Magazine Madness

March 16, 1992|By Elizabeth Sanger | Elizabeth Sanger,Newsday Los Angeles Times News Service

New York -- When William Ziff Jr. sold 24 special-interest magazines in the mid-1980s for more than $700 million, he kept a group of fledgling computer titles, in part because it was difficult to determine their value -- or potential.

That is hardly a problem now. PC Magazine, which is not quite 10 years old, is the biggest U.S. computer publication. Ad revenue totaled $221 million last year, up 25 percent from 1990, according to Rome Reports, a division of Leading National Advertisers.
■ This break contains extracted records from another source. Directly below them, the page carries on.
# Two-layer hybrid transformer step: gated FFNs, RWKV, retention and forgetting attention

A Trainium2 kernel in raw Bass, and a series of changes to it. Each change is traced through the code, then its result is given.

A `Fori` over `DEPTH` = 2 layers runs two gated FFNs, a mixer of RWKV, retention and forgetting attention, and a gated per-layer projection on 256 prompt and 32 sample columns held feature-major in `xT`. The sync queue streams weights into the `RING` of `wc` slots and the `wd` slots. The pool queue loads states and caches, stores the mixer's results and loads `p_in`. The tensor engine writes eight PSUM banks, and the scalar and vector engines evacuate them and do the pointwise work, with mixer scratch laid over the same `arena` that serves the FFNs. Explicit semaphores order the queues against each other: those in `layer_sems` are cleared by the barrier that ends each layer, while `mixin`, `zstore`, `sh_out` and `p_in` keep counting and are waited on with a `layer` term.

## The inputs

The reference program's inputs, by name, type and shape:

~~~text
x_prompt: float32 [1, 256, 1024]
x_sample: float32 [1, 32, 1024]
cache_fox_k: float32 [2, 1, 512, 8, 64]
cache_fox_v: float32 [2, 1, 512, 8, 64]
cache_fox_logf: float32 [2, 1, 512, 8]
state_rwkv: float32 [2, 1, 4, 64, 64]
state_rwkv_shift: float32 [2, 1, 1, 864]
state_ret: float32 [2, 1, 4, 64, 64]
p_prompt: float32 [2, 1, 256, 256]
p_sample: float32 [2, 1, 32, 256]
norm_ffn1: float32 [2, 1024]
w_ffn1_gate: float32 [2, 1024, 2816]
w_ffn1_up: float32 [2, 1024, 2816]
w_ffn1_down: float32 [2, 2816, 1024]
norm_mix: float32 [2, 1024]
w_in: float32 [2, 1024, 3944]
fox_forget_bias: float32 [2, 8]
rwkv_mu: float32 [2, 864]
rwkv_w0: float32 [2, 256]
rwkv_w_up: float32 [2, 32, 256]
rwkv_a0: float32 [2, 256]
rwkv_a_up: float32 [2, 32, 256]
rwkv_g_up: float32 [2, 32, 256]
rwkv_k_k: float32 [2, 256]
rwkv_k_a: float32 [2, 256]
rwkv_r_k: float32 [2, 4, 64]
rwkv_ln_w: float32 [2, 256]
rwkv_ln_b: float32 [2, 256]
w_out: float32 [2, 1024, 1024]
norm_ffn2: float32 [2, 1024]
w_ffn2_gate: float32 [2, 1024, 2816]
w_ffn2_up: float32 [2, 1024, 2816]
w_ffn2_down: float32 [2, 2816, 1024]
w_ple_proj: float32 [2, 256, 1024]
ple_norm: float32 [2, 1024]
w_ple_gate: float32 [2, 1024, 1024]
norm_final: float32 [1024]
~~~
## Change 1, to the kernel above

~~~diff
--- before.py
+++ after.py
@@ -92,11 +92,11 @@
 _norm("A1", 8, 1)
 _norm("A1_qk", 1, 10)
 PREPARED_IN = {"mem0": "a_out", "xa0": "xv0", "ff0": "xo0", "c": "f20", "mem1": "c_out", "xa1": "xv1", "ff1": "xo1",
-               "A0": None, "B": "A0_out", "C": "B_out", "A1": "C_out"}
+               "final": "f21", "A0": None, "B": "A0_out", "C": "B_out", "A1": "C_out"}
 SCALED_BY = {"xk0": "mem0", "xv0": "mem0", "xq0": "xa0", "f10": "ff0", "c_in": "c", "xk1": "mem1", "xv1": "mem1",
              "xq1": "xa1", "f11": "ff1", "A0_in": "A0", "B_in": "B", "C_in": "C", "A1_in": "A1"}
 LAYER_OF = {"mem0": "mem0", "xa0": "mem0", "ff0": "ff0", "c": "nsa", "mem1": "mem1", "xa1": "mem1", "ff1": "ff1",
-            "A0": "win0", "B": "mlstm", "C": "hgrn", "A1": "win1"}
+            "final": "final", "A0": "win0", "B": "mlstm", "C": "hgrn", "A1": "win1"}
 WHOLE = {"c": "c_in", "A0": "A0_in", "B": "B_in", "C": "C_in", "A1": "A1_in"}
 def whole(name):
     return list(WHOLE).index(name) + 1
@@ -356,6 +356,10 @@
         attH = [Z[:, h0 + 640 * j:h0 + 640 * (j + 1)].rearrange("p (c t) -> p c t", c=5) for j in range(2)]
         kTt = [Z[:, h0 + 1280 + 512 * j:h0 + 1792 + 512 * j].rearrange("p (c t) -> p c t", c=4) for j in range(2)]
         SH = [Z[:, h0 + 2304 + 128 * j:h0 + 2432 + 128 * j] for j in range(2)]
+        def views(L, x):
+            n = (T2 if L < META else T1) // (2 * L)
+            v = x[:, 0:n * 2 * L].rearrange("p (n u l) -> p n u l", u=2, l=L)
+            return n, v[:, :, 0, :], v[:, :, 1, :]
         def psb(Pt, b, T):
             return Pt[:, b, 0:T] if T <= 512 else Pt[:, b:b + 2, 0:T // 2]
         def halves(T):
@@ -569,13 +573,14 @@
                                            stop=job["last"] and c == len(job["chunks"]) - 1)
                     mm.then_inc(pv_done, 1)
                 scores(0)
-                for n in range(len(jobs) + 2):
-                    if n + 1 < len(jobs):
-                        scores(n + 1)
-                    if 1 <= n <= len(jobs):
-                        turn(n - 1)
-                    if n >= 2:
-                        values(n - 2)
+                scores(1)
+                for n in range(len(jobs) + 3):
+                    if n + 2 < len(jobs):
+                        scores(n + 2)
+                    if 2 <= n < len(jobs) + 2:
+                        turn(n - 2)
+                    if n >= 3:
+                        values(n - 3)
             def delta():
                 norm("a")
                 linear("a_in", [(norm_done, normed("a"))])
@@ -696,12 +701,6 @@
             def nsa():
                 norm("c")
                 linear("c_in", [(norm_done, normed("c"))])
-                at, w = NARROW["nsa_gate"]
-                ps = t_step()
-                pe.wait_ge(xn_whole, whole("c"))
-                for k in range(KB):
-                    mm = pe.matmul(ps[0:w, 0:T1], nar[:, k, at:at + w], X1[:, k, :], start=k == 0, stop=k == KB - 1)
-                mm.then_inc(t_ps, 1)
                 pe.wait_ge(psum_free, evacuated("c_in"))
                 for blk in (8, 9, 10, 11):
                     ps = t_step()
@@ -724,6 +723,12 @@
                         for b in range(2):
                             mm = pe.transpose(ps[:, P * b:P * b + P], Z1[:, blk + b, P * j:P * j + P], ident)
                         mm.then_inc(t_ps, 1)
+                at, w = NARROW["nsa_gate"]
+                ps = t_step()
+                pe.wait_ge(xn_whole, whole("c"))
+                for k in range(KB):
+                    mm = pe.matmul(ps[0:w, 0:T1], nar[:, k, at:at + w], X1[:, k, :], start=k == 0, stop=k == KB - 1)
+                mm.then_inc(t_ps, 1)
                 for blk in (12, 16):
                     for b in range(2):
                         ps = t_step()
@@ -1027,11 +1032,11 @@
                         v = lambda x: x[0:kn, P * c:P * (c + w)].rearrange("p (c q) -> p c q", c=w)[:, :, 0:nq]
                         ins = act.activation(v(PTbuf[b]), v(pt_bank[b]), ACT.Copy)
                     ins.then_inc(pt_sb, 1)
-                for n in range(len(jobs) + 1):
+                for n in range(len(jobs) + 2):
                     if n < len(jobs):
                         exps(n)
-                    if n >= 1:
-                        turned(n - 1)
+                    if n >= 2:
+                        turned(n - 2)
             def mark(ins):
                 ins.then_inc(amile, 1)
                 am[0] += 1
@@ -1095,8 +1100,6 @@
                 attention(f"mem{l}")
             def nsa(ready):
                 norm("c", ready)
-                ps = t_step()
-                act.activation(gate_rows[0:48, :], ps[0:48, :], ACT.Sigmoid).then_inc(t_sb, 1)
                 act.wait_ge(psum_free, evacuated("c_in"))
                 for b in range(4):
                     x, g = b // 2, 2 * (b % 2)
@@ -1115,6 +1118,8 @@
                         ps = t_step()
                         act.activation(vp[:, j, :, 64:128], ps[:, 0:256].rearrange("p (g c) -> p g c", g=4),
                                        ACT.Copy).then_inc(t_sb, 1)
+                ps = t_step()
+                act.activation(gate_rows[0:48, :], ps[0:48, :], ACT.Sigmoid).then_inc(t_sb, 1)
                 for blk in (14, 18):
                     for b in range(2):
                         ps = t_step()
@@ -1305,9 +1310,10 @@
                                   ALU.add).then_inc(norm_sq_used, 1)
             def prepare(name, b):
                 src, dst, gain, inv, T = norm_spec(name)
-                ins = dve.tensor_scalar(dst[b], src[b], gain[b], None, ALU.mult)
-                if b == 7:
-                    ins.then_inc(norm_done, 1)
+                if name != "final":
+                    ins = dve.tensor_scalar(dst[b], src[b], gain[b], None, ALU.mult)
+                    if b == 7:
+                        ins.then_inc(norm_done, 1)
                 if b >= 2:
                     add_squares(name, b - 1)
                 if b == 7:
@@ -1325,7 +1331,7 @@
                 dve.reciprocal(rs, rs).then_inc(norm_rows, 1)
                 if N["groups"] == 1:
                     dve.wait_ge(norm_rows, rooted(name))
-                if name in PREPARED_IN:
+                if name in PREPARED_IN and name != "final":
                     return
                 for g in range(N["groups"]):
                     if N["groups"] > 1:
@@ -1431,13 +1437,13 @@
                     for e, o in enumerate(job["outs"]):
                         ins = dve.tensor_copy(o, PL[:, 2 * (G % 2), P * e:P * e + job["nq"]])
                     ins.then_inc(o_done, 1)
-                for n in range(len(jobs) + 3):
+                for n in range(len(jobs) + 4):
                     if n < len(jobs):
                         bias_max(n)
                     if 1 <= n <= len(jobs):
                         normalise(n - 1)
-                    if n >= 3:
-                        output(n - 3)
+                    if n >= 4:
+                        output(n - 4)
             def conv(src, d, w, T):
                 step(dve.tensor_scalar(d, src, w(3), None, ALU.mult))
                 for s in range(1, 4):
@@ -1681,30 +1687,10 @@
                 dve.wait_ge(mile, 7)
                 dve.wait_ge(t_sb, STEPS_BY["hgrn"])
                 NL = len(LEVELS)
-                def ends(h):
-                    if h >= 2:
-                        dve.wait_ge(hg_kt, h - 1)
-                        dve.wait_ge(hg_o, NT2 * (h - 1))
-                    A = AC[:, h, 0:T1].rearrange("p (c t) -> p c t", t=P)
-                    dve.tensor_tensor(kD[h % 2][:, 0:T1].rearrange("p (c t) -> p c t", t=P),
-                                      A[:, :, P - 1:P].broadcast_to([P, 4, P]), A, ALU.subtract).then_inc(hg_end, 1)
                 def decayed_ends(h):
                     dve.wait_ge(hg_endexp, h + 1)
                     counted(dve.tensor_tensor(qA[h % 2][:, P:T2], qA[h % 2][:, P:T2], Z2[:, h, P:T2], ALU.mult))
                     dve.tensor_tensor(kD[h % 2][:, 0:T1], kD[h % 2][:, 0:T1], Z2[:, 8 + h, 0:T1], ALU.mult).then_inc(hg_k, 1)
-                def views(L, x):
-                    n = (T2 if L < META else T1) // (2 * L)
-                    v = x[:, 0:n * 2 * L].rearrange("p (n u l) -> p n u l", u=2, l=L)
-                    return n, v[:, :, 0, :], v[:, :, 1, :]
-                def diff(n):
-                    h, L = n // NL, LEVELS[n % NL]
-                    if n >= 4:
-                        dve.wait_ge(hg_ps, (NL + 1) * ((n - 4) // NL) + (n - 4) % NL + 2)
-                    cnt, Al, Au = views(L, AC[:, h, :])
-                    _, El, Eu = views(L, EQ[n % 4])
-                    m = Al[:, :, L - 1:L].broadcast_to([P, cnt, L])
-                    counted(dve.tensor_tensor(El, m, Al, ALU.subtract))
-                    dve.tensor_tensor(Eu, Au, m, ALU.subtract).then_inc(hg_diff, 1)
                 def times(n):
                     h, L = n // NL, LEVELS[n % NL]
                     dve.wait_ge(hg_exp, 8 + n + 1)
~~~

Circulation of the bimonthly was 870,000 in December, up 11 percent from the year earlier.

Computer Shopper weighed in with 868 pages in March, 70 percent of them ads, making it thicker than some phone books. And MacWeek saw ad pages grow 21 percent last year, at a time when consumer magazines' ad pages slumped an average 8.7 percent.

Whether by luck or by plan, Mr. Ziff, now 62, has himself a hot magazine empire, completely devoted to computing. While more mainstream magazines report lackluster results and bemoan the continuing advertising recession, Manhattan-based Ziff-Davis Publishing forges ahead.

A British version of PC Magazine hit newsstands last week, and an expensive rollout of Corporate Computing is slated for June.

"Ziff-Davis has a . . . [plethora] of publications that cover the key buying categories in the personal computer market," said Dan McCarthy, editor of Computer Publishing and Advertising Report, a newsletter based in Larchmont, N.Y.

Apparently the $871 million computer publishing industry looks so promising that even IBM is giving it a whirl.

Last month it launched two magazines: Beyond Computing will be sent free every other month to 600,000 big customers; Profit will go to the 200,000 fastest-growing customers and prospects. IBM is accepting ads from competitors and non-computer companies, such as Stouffer Hotels and Cadillac, but, not surprisingly, also runs its own ads. James Reilly, executive publisher, says he hopes the books will turn a profit in 12 to 18 months.

Ziff-Davis does not seem particularly concerned by IBM's entry.

It has stiffer competition from rival International Data Group, which bills itself as the world's largest computer publisher. A private company based in Boston, it publishes 178 computer magazines in 56 countries, including Russia, Poland, India and Japan. Its oldest title, 25-year-old Computerworld, has 38 editions.

Kelly Conlin, president of IDG's marketing service division, said it is increasingly important for computer publishers to do business in other countries because, by the end of the decade, only 20 percent of U.S. computer makers' sales will be on their home turf.

Ziff-Davis' magazines focus on personal computers, a burgeoning area during the 1980s, but one that "is not well-positioned for the '90s, when people are looking at the whole computing resources for a company," Mr. Conlin said.

Eric Hippeau, chairman of Ziff-Davis Publishing, said the PC market continues to expand, and that the new monthly Corporate Computing addresses the trend of the 1990s, what it dubs the "re-engineering revolution."

Companies are starting to redesign their systems to connect personal computers, minicomputers and mainframes, so PCs, for instance, can easily tap into information stored in mainframes. Corporate Computing will have a controlled circulation of

155,000, sent to 35,000 corporate locations with the largest computer investments.

When Corporate Computing debuts, Ziff-Davis will have eight U.S. titles and five overseas. The bulk of its readers are corporate buyers or managers trying to keep their computer systems up to date. Ziff-Davis tests computer products in its sophisticated labs and critiques and recommends them.

Apple Computer said that Ziff-Davis' MacWeek and MacUser and IDG's Macworld "serve a very useful purpose. They're devoted to our customers," said Yolanda Davis, a company spokeswoman. Apple, she said, has no plans to get into computer publishing.

Computer magazines, which contain stories like "Modem Remote-Control Software" and "Shopping for the Right Mac," appeal to advertisers because their readers have high disposable incomes and research shows that such magazines are the most important source of information for computer buyers, Mr. Hippeau said.

Moreover, "in order for you as a vendor to be present in the market you have to be very visible in computer magazines," he said.

So desirable are these magazines that Mr. Hippeau said he turns down advertising from non-computer companies. "When people pick up a computer magazine they don't want to be distracted by other things."

Mr. Hippeau insists that Ziff-Davis, unlike most publishers, does not negotiate its stated ad rates, but does give preset discounts for volume purchases and new advertisers.